Vienne éternelle, aube et crépuscule à Royaumont
Retrouvez les comptes-rendus précédents du Festival de Royaumont :
- La fine fleur française du récital rayonne à Royaumont
- Vienne à Royaumont : vibrations mélancoliques et rythmes légers
Souriante, intense, écarquillée, le vibrato rapide et tendu, romantique dans l'esprit, la mezzo-soprano Marion Lebègue enchaîne naturellement le Matin de printemps et le nostalgique Souvenir de Mahler. Ses sauts de sixte ascendants, très doux ou très puissants sont le plus éloquent exemple de cette voix maîtrisée jusqu'au seuil des aigus et du fortissimo. La prononciation allemande est attentionnée, les h fort aspirés, les ch bien grasseyés, les s bourdonnants. Elle conte, comme une histoire à des petits enfants les Sept chants de jeunesse d'Alban Berg. L'ouverture des yeux accompagne celle de la bouche sur les ou, les a, les i. La justesse et le rythme sont tout aussi méticuleux. Les Lieder d'Alban Berg ont ainsi toute la modernité de leur récitation naturelle, mais aussi leur héritage harmonique du romantisme.

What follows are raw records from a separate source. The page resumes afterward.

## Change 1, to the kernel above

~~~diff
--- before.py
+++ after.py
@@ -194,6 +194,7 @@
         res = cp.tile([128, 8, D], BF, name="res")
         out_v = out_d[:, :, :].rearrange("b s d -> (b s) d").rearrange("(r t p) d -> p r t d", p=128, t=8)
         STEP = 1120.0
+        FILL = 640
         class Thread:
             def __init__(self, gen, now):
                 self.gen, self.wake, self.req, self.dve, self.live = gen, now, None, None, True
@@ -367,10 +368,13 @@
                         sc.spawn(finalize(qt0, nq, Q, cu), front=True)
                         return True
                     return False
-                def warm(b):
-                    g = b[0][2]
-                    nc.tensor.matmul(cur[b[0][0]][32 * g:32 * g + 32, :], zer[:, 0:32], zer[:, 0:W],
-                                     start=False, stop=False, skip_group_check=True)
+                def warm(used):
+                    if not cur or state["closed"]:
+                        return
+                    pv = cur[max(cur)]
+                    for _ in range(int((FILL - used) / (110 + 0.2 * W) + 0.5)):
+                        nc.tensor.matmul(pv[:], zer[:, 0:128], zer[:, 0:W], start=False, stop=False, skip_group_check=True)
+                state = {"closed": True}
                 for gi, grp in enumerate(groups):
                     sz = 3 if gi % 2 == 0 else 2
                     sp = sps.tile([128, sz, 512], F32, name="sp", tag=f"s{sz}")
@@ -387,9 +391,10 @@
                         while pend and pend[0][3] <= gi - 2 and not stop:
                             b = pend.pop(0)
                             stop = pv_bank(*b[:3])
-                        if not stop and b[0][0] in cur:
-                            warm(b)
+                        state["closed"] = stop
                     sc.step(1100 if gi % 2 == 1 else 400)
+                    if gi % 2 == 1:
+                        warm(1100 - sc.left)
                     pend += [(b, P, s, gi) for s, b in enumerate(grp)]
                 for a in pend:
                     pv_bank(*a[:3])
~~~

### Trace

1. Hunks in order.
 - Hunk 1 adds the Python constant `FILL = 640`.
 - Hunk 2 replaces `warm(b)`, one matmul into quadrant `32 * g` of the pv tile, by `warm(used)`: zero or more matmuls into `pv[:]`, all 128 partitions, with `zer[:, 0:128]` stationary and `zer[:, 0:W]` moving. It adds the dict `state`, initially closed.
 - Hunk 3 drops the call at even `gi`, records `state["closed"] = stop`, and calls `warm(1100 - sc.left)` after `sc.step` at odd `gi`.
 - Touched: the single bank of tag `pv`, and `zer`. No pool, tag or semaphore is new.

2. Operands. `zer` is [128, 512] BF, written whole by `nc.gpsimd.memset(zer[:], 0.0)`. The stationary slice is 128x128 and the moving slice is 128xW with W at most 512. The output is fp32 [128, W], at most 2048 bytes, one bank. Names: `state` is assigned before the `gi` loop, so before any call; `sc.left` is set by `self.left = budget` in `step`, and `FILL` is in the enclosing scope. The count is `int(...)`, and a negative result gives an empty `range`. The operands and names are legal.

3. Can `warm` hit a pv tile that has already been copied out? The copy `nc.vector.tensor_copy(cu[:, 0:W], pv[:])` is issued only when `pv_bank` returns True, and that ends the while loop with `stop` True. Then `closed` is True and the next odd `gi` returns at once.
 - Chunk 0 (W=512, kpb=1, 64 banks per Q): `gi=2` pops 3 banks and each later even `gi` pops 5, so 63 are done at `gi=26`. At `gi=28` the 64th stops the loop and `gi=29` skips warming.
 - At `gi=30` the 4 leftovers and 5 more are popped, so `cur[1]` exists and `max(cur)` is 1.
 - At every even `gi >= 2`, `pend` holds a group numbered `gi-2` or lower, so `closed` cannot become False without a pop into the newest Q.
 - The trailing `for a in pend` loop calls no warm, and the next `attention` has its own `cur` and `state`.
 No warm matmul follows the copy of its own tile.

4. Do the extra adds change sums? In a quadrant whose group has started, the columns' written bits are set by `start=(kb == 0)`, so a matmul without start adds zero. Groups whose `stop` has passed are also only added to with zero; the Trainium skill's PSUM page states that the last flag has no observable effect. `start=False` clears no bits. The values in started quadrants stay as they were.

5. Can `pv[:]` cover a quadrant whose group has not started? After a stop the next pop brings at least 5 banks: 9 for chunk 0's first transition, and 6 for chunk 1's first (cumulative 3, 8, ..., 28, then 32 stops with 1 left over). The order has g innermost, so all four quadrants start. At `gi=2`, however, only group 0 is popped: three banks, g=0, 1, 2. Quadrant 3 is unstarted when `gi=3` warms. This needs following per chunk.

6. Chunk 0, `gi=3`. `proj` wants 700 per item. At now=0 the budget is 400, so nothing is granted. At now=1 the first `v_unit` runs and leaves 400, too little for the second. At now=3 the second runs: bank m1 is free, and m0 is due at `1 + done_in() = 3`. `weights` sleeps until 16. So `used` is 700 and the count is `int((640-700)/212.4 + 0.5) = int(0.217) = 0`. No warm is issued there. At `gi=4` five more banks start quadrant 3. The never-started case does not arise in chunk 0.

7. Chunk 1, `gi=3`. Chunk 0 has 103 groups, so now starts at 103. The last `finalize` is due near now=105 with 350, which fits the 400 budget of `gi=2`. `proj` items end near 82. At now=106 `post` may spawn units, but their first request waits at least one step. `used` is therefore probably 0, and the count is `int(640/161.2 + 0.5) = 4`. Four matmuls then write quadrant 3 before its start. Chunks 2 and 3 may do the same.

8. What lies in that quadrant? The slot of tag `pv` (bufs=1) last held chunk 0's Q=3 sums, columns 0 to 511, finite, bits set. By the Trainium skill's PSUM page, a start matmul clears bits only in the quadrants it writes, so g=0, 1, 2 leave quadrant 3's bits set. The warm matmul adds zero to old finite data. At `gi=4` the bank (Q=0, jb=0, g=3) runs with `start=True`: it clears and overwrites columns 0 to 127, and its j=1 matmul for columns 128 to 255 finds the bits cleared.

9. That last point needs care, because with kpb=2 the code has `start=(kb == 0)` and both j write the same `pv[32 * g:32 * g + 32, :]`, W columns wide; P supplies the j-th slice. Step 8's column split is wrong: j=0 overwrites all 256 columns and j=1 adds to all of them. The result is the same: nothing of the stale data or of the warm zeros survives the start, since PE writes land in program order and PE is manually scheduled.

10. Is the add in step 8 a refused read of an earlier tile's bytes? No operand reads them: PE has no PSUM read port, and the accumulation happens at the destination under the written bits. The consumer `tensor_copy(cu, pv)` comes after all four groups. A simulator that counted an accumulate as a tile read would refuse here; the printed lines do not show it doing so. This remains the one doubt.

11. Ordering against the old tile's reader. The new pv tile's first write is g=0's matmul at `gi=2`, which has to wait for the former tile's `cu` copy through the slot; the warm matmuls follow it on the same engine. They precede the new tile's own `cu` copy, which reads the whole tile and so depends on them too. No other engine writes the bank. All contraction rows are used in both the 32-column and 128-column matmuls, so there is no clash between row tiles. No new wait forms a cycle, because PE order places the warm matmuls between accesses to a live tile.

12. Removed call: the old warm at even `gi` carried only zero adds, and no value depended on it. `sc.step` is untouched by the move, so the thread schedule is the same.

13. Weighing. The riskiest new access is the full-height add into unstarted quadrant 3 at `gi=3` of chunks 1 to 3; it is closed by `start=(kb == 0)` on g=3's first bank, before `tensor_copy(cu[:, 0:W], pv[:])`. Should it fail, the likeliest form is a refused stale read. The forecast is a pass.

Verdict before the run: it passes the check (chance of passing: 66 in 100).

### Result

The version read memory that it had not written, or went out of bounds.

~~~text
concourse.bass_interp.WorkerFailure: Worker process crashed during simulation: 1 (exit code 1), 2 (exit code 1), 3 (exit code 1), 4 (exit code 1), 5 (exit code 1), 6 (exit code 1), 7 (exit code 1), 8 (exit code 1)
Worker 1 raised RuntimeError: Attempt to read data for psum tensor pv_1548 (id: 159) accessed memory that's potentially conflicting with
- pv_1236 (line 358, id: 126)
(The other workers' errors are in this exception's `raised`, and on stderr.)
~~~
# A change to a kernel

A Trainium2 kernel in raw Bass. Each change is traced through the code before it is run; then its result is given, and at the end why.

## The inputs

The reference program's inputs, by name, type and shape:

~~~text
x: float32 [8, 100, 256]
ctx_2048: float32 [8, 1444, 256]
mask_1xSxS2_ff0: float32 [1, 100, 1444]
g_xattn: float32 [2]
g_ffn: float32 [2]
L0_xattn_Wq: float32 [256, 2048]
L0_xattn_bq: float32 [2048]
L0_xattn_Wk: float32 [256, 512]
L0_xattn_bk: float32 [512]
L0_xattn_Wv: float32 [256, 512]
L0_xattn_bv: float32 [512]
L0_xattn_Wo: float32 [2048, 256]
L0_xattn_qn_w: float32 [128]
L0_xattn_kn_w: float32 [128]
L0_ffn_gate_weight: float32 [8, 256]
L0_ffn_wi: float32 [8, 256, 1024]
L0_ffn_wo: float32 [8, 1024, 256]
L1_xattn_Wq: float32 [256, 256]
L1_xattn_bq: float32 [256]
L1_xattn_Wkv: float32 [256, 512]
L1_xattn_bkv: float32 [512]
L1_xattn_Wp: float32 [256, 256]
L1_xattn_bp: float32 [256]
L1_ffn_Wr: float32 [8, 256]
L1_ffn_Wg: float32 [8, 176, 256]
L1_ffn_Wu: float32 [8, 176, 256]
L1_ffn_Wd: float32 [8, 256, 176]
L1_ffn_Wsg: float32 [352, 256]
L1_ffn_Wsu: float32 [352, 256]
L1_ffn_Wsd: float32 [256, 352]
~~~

Le chant enchaîne les crescendi vocaux avec un tropisme vers l'aigu où la voix brille de résonances. Les quelques notes poitrinées donnent envie d'entendre davantage le registre grave de la mezzo. Malgré son jeune âge, Marion Lebègue a déjà l'amplitude vocale nécessaire pour interpréter un sommet dramatique tel que Morgen de Richard Strauss dans un réfectoire Gothique. Nul doute qu'elle acquerra la maîtrise d'un vibrato qui doit savoir s'élargir pour suivre l'amplitude de la ligne.
La pianiste Johanne Ralambondrainy semble souffrir un martyr d'émotion, son visage bientôt écarlate et suintant (à l'image de sa chanteuse) se tord de grimaces sur chaque accord, mais nulle tension ne se transmet à son jeu. Seulement l'expression, qu'elle accompagne en chantant silencieusement chaque accord, dans une langue inconnue des hommes. Surtout, les silences qu'elle ménage, haletants, font parcourir des murmures et des frissons dans le public.
D'un rythme extrêmement mouvant, le mariage composé par Mahler et réemployé dans sa Première Symphonie, "Wenn mein Schatz Hochzeit macht" (Quand ma bien-aimée fêtera ses noces) est tour à tour une noce de Sabbat et un glas funèbre. Les excès sont poignants. Vivement que Marion Lebègue interprète ces cycles avec orchestre : même le filin vibré de son aigu et sa voix blanche grave passeraient une fosse.
Un bon plat musical roboratif que celui-ci, pris dans le réfectoire des convers, avant de se rendre au réfectoire des moines pour une Symphonie lyrique. Mais avant, une petite pause s'impose dans la cafétéria, appartenant elle aussi au patrimoine architectural cistercien XIIIe siècle.